ACTIVITY:
In the entries below, find the line with "TT + 2 * NF, L])" and print exactly every line from there up to and including the line with "[P, UNROLL, D])", with no other lines.

Records from a data collection:

-- -- --

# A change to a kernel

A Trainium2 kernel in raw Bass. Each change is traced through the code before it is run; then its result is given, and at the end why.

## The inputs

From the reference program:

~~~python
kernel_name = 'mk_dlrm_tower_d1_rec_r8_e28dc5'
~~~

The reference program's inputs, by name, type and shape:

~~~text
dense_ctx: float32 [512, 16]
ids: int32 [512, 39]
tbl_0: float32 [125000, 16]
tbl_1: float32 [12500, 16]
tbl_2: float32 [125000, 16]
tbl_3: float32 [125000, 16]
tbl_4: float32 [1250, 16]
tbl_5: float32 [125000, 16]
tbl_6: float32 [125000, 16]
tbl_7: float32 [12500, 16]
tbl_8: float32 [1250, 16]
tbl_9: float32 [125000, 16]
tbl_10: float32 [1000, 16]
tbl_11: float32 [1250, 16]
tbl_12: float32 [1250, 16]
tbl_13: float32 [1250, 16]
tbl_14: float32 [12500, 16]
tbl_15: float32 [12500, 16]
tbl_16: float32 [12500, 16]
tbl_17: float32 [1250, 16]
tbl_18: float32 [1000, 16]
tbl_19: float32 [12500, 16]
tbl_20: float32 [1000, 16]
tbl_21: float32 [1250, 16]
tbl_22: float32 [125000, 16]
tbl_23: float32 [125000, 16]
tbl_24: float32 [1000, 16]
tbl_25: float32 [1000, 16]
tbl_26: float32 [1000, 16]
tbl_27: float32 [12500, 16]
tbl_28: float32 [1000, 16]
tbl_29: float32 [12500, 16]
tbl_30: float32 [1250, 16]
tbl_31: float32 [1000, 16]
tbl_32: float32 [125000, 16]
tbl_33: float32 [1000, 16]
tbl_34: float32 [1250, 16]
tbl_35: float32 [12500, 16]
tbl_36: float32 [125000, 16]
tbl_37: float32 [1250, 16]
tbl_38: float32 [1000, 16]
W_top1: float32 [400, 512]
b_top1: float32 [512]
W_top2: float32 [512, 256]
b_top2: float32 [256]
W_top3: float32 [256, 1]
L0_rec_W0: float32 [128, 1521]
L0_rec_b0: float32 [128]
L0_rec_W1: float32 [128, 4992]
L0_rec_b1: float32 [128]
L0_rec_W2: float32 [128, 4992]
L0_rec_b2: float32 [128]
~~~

-- -- --

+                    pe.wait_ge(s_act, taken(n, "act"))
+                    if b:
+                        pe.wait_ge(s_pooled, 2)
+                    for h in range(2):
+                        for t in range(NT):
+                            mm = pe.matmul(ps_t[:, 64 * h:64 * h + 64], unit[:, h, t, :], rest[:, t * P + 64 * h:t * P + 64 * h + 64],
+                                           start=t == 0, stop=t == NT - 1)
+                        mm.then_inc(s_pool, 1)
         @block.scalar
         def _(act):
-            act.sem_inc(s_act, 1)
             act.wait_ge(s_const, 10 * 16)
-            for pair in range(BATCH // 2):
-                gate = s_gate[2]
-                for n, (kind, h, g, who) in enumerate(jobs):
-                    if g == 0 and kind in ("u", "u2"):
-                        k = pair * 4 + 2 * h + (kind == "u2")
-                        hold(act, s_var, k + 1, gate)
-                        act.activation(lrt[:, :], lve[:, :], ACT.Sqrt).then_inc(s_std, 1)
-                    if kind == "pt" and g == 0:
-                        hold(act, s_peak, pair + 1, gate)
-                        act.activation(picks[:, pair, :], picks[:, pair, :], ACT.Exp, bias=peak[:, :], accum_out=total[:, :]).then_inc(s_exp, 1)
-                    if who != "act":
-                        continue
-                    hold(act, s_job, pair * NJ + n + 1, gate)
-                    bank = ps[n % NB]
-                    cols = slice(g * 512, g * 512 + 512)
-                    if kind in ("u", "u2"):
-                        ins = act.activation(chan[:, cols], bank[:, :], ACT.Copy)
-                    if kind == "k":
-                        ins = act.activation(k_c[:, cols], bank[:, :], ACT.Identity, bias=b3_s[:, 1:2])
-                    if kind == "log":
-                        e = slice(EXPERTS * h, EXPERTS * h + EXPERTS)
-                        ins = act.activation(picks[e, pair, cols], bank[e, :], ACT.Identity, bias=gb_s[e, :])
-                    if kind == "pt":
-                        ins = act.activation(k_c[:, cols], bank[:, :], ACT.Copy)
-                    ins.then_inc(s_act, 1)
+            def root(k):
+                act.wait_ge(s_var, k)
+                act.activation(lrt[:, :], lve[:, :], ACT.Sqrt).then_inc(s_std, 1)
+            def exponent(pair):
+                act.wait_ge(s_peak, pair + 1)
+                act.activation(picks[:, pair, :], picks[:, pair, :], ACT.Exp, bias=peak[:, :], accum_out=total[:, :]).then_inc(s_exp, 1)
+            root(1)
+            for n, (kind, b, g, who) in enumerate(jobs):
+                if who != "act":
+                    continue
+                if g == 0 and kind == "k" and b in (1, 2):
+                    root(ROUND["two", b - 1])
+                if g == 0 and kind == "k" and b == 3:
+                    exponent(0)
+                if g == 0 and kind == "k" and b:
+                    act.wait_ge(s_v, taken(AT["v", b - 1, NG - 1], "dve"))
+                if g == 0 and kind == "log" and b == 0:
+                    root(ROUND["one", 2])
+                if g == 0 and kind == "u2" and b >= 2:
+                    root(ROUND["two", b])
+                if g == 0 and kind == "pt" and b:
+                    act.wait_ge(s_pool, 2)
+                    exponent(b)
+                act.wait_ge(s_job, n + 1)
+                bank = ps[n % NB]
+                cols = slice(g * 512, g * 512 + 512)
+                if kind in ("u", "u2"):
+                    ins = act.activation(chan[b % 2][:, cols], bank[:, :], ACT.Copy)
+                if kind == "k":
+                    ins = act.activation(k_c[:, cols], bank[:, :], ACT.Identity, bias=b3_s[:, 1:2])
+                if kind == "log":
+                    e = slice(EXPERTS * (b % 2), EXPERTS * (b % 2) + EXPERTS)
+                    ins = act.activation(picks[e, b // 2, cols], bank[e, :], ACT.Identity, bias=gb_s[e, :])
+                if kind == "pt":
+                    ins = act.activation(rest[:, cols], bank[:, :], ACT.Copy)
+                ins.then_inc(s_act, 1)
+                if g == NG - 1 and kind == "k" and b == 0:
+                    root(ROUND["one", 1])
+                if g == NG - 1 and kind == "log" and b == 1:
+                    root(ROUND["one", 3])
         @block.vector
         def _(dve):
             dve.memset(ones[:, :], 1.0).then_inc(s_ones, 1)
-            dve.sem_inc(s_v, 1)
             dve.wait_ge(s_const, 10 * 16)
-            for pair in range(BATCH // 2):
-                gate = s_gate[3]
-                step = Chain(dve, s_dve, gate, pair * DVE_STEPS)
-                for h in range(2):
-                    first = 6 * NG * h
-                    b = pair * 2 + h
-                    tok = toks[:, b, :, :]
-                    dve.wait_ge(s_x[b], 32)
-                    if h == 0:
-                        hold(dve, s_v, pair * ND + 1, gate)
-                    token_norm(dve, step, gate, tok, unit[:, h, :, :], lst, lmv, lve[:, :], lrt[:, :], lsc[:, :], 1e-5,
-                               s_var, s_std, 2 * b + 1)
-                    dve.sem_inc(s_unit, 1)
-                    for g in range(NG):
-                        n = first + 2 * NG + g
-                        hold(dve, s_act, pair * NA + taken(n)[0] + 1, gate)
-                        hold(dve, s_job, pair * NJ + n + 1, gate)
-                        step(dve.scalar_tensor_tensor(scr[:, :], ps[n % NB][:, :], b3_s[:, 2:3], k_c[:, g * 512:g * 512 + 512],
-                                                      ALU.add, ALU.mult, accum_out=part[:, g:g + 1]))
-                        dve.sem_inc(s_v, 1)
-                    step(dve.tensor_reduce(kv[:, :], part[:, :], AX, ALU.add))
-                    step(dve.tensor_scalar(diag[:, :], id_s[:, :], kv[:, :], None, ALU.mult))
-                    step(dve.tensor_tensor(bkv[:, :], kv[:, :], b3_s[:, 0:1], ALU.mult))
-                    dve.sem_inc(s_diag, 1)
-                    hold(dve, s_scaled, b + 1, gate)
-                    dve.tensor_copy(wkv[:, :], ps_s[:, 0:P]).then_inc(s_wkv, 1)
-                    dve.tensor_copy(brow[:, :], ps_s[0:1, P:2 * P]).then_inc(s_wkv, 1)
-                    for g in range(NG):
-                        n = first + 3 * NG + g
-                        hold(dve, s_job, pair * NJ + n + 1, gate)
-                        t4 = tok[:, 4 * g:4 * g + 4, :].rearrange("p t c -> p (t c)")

-- -- --

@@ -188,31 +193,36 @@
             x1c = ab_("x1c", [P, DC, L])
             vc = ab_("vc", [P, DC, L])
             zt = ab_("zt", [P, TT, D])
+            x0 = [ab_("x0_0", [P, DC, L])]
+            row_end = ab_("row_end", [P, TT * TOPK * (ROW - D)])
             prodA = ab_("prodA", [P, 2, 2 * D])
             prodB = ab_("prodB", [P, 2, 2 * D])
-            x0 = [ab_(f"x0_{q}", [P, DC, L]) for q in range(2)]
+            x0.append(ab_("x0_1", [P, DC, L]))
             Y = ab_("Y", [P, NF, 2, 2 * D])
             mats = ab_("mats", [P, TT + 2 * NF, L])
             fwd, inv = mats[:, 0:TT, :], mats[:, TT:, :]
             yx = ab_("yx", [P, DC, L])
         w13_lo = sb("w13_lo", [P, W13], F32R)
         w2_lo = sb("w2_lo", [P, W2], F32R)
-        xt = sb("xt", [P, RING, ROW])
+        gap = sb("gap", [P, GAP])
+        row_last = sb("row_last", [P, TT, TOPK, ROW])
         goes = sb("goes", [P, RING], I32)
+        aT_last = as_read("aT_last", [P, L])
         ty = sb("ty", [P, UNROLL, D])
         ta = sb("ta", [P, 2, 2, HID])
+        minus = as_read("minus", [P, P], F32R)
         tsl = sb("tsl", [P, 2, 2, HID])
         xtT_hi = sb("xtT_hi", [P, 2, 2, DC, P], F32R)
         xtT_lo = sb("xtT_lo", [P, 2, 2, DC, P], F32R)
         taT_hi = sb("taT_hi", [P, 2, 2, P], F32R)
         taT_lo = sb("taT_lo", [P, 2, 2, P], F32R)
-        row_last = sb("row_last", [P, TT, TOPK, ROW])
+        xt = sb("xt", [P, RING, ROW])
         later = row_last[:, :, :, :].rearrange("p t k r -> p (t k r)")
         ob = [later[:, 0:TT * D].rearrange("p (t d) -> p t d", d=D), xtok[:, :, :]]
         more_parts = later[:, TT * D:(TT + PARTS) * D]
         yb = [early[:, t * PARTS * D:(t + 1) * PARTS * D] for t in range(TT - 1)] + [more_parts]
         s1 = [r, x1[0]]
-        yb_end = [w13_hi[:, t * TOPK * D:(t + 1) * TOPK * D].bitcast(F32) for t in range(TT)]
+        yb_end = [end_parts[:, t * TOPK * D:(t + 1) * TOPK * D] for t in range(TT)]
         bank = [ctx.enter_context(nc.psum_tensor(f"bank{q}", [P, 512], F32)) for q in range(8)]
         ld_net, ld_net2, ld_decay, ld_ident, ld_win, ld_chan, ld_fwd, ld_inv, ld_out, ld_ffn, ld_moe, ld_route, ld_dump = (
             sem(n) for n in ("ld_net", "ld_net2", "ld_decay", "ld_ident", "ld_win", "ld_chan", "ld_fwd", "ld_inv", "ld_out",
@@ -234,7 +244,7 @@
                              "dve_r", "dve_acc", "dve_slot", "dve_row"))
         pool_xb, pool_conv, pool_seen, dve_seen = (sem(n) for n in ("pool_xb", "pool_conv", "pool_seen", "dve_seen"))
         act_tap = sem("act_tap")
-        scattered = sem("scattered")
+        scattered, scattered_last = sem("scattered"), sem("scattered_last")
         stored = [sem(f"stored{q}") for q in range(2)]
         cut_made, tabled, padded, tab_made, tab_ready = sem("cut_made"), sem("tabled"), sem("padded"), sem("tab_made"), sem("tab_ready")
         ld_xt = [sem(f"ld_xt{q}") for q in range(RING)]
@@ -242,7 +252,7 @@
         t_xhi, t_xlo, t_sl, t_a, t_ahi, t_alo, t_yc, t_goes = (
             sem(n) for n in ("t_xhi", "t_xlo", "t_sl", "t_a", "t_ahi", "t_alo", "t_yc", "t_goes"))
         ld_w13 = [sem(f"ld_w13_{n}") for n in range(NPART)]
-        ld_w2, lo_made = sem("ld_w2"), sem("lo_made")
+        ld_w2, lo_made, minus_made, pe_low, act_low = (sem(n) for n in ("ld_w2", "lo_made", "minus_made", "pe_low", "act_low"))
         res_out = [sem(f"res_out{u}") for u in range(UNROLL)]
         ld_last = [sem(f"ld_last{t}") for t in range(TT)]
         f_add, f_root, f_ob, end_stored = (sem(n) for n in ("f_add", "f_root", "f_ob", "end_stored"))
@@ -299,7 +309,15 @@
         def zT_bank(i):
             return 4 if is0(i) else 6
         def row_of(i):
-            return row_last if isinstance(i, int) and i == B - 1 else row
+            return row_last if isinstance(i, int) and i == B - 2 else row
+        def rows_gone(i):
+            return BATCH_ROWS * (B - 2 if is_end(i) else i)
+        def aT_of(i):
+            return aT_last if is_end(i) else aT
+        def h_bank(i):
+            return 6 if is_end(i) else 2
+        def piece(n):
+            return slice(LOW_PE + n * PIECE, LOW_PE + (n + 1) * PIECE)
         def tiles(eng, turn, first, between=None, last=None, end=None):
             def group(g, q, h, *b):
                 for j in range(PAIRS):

-- -- --

COMPLETED TASK:
             mats = ab_("mats", [P, TT + 2 * NF, L])
             fwd, inv = mats[:, 0:TT, :], mats[:, TT:, :]
             yx = ab_("yx", [P, DC, L])
         w13_lo = sb("w13_lo", [P, W13], F32R)
         w2_lo = sb("w2_lo", [P, W2], F32R)
-        xt = sb("xt", [P, RING, ROW])
+        gap = sb("gap", [P, GAP])
+        row_last = sb("row_last", [P, TT, TOPK, ROW])
         goes = sb("goes", [P, RING], I32)
+        aT_last = as_read("aT_last", [P, L])
         ty = sb("ty", [P, UNROLL, D])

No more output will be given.